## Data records
════════════════
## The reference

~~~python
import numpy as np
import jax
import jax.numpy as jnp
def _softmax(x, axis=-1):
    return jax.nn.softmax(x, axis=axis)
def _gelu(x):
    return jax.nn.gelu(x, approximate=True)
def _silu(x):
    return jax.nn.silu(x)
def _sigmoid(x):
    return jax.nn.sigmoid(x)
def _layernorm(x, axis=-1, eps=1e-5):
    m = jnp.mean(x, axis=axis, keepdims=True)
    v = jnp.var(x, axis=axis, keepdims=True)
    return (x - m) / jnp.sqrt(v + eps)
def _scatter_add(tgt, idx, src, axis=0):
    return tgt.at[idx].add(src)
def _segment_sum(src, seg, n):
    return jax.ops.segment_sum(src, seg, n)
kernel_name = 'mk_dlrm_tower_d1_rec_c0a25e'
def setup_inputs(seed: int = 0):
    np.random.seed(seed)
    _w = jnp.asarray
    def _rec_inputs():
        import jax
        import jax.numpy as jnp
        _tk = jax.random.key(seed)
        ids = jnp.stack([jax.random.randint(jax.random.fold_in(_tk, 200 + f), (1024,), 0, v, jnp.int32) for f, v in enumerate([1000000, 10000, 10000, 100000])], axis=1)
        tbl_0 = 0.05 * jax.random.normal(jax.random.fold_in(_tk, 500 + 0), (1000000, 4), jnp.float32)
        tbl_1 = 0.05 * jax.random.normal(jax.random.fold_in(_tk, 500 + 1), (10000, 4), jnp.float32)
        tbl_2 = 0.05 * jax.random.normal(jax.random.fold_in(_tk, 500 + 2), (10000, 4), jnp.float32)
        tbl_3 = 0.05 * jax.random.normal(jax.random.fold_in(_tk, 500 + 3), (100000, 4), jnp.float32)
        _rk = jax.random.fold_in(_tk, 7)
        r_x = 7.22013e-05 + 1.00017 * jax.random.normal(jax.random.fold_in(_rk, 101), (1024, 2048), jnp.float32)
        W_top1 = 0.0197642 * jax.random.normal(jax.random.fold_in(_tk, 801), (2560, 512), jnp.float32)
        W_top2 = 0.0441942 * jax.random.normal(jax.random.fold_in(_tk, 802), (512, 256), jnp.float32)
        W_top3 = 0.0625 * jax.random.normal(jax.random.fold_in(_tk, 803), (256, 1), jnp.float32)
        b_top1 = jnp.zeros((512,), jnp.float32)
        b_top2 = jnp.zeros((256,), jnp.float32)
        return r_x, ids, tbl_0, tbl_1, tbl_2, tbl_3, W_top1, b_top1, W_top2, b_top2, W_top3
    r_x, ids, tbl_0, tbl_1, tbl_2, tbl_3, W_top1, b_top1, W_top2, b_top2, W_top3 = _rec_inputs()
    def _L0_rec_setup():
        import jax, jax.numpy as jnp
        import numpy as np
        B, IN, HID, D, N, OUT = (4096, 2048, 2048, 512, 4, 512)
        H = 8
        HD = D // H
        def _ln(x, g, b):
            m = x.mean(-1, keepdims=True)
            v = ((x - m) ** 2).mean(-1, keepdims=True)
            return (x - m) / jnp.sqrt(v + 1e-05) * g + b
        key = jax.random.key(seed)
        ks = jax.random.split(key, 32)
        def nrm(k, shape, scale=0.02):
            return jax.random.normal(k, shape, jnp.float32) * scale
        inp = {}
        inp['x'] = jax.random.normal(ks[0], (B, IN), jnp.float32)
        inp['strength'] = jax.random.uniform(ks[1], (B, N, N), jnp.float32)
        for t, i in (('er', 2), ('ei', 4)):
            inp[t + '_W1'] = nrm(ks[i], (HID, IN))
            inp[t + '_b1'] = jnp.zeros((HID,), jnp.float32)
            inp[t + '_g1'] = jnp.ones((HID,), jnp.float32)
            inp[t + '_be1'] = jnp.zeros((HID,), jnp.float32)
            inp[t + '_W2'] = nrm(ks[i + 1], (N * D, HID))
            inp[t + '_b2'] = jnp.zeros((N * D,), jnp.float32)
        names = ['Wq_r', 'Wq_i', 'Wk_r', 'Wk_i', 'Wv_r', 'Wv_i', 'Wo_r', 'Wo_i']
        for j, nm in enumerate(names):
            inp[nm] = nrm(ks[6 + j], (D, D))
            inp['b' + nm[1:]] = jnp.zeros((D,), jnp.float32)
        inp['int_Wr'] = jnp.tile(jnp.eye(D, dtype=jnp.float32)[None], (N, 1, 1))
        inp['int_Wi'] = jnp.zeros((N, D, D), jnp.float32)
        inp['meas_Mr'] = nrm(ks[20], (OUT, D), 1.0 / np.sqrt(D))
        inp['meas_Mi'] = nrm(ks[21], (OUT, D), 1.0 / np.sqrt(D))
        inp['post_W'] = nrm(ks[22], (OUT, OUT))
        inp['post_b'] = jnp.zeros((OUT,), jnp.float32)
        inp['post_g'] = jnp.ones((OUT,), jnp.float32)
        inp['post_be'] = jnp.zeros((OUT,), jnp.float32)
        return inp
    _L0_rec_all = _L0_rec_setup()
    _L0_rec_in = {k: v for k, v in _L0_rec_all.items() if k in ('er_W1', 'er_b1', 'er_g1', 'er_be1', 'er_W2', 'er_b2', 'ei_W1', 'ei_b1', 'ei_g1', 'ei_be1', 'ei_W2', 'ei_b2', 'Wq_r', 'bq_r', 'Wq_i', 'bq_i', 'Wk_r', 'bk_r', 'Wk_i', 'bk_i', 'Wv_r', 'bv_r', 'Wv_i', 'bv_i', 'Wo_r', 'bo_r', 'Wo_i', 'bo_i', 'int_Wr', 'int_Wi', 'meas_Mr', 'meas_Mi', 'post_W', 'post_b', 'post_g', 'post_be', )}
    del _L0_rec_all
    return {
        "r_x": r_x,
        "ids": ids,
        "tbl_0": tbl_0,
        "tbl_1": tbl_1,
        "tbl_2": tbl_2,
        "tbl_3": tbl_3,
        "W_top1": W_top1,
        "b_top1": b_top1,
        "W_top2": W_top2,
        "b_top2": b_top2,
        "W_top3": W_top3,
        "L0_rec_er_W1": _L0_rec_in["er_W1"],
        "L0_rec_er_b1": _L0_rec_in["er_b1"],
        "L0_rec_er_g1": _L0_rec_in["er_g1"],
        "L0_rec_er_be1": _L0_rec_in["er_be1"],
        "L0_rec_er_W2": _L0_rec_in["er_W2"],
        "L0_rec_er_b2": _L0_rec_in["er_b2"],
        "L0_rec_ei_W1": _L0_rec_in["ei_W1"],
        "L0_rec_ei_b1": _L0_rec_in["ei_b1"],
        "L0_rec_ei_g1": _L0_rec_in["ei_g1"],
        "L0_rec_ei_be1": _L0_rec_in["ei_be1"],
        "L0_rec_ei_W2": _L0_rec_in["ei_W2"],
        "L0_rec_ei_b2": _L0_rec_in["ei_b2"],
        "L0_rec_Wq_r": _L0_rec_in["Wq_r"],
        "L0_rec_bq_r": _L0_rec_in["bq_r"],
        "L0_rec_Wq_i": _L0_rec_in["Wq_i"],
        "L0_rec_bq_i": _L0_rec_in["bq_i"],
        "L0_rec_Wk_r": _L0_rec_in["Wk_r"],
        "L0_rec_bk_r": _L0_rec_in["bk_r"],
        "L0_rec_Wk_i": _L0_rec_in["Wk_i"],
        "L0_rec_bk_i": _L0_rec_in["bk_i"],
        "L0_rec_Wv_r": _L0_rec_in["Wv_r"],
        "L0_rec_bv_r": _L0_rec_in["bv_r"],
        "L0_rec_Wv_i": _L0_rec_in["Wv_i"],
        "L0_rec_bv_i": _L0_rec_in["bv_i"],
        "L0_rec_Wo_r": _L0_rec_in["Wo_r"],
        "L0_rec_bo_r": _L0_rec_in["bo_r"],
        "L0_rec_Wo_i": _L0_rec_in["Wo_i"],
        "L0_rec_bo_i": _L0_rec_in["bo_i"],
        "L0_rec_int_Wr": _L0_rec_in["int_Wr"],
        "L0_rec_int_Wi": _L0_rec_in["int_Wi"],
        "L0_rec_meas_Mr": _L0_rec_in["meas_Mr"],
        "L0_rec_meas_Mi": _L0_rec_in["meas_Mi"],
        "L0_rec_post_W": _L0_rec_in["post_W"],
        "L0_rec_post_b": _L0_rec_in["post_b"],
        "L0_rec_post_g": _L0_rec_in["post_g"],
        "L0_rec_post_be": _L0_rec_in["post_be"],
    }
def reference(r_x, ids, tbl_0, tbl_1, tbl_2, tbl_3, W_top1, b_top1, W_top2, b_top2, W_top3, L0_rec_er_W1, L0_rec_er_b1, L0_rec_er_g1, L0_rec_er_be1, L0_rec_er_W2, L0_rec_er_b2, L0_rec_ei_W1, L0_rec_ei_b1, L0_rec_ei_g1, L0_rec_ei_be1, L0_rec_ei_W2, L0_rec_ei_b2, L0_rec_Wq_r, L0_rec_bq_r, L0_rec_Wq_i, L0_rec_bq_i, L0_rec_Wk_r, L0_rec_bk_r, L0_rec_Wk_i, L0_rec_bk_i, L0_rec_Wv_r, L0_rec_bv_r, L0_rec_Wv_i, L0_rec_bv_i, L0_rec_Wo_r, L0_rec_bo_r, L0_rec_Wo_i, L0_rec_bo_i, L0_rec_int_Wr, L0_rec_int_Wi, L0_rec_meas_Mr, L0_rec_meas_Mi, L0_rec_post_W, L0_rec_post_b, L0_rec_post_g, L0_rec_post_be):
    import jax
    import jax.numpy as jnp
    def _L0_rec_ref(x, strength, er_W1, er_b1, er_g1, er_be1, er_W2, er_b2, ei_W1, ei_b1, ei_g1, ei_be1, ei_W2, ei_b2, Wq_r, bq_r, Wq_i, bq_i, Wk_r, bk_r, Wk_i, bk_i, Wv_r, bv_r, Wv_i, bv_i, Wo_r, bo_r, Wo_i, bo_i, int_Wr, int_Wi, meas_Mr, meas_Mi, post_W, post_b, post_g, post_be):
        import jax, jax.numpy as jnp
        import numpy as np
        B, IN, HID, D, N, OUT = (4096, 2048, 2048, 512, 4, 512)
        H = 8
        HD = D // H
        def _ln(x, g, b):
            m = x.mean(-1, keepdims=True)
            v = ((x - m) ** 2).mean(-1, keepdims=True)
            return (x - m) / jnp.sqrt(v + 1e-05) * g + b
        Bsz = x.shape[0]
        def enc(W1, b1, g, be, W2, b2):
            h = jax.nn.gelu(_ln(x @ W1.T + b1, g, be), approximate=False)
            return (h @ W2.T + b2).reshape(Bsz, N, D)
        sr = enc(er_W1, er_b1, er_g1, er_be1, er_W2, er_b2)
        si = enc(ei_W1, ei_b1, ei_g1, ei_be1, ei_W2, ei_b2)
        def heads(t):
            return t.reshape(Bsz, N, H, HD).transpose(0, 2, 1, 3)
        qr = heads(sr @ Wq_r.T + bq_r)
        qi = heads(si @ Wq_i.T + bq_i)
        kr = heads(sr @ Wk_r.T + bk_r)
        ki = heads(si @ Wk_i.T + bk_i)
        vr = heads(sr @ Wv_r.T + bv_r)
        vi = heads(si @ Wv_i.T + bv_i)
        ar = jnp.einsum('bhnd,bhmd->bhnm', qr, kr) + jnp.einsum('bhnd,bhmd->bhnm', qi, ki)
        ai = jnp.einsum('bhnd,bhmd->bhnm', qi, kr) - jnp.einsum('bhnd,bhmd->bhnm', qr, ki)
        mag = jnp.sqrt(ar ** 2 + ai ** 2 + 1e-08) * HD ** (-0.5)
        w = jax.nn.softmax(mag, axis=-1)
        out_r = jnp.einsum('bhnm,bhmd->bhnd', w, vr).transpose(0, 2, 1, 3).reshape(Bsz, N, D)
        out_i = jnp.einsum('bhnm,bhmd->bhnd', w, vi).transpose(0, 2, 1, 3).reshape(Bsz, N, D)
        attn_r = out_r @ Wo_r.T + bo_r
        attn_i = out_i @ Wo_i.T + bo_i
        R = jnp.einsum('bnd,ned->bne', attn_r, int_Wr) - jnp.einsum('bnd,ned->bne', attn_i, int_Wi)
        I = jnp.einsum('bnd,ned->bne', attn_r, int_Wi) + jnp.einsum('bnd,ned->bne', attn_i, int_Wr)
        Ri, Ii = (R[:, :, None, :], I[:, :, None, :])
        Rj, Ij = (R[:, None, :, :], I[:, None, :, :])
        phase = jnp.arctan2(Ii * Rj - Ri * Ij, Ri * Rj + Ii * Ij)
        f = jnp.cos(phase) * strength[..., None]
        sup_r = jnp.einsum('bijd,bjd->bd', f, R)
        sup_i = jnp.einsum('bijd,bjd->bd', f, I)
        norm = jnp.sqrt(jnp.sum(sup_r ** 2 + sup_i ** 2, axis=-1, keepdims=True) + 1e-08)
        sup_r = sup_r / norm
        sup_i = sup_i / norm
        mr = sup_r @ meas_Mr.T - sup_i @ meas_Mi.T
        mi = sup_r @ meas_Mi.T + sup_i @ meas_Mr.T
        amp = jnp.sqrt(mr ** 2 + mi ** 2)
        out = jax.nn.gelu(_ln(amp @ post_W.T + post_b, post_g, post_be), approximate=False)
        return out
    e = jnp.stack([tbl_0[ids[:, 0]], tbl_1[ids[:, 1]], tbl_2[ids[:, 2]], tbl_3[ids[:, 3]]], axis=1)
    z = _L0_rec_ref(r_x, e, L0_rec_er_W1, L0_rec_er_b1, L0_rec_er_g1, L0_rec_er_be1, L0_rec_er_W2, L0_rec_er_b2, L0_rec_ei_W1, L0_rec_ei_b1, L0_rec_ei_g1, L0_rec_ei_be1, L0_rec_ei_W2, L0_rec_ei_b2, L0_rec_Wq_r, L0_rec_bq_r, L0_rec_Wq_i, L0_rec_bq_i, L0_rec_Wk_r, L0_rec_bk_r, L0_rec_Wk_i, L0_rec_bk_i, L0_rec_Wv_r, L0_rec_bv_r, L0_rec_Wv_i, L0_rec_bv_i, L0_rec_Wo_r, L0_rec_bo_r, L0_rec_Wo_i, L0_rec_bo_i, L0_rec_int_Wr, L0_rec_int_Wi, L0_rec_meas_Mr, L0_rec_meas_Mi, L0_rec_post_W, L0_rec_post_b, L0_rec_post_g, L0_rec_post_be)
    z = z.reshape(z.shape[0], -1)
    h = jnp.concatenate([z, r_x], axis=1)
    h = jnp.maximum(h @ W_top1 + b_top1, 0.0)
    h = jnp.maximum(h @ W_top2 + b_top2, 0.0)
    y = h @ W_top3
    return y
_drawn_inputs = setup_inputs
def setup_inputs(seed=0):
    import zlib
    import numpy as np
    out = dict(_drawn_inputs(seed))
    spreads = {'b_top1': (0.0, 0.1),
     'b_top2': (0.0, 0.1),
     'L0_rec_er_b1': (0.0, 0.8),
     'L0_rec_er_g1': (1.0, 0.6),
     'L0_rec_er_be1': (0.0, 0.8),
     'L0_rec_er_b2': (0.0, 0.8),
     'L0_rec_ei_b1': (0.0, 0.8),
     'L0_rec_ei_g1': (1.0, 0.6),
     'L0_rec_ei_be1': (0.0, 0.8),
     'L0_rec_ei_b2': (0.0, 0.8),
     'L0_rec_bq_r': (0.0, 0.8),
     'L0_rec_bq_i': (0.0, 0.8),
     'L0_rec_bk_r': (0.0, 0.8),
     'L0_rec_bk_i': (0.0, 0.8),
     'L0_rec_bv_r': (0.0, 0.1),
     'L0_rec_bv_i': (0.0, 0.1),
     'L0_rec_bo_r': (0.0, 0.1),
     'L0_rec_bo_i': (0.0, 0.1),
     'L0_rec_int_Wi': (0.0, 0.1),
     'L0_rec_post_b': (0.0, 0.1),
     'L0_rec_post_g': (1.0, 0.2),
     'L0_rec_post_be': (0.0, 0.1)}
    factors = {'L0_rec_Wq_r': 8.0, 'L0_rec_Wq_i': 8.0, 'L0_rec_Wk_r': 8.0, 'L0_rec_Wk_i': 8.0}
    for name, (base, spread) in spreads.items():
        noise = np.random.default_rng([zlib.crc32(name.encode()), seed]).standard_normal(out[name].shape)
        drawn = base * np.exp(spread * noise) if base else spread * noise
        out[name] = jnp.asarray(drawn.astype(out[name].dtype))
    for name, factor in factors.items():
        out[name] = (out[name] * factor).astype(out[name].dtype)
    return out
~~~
════════════════
## WHAT IS REQUIRED
What lines in the data hold the word "stack"? Return them.

## YOUR RESPONSE
        ids = jnp.stack([jax.random.randint(jax.random.fold_in(_tk, 200 + f), (1024,), 0, v, jnp.int32) for f, v in enumerate([1000000, 10000, 10000, 100000])], axis=1)
    e = jnp.stack([tbl_0[ids[:, 0]], tbl_1[ids[:, 1]], tbl_2[ids[:, 2]], tbl_3[ids[:, 3]]], axis=1)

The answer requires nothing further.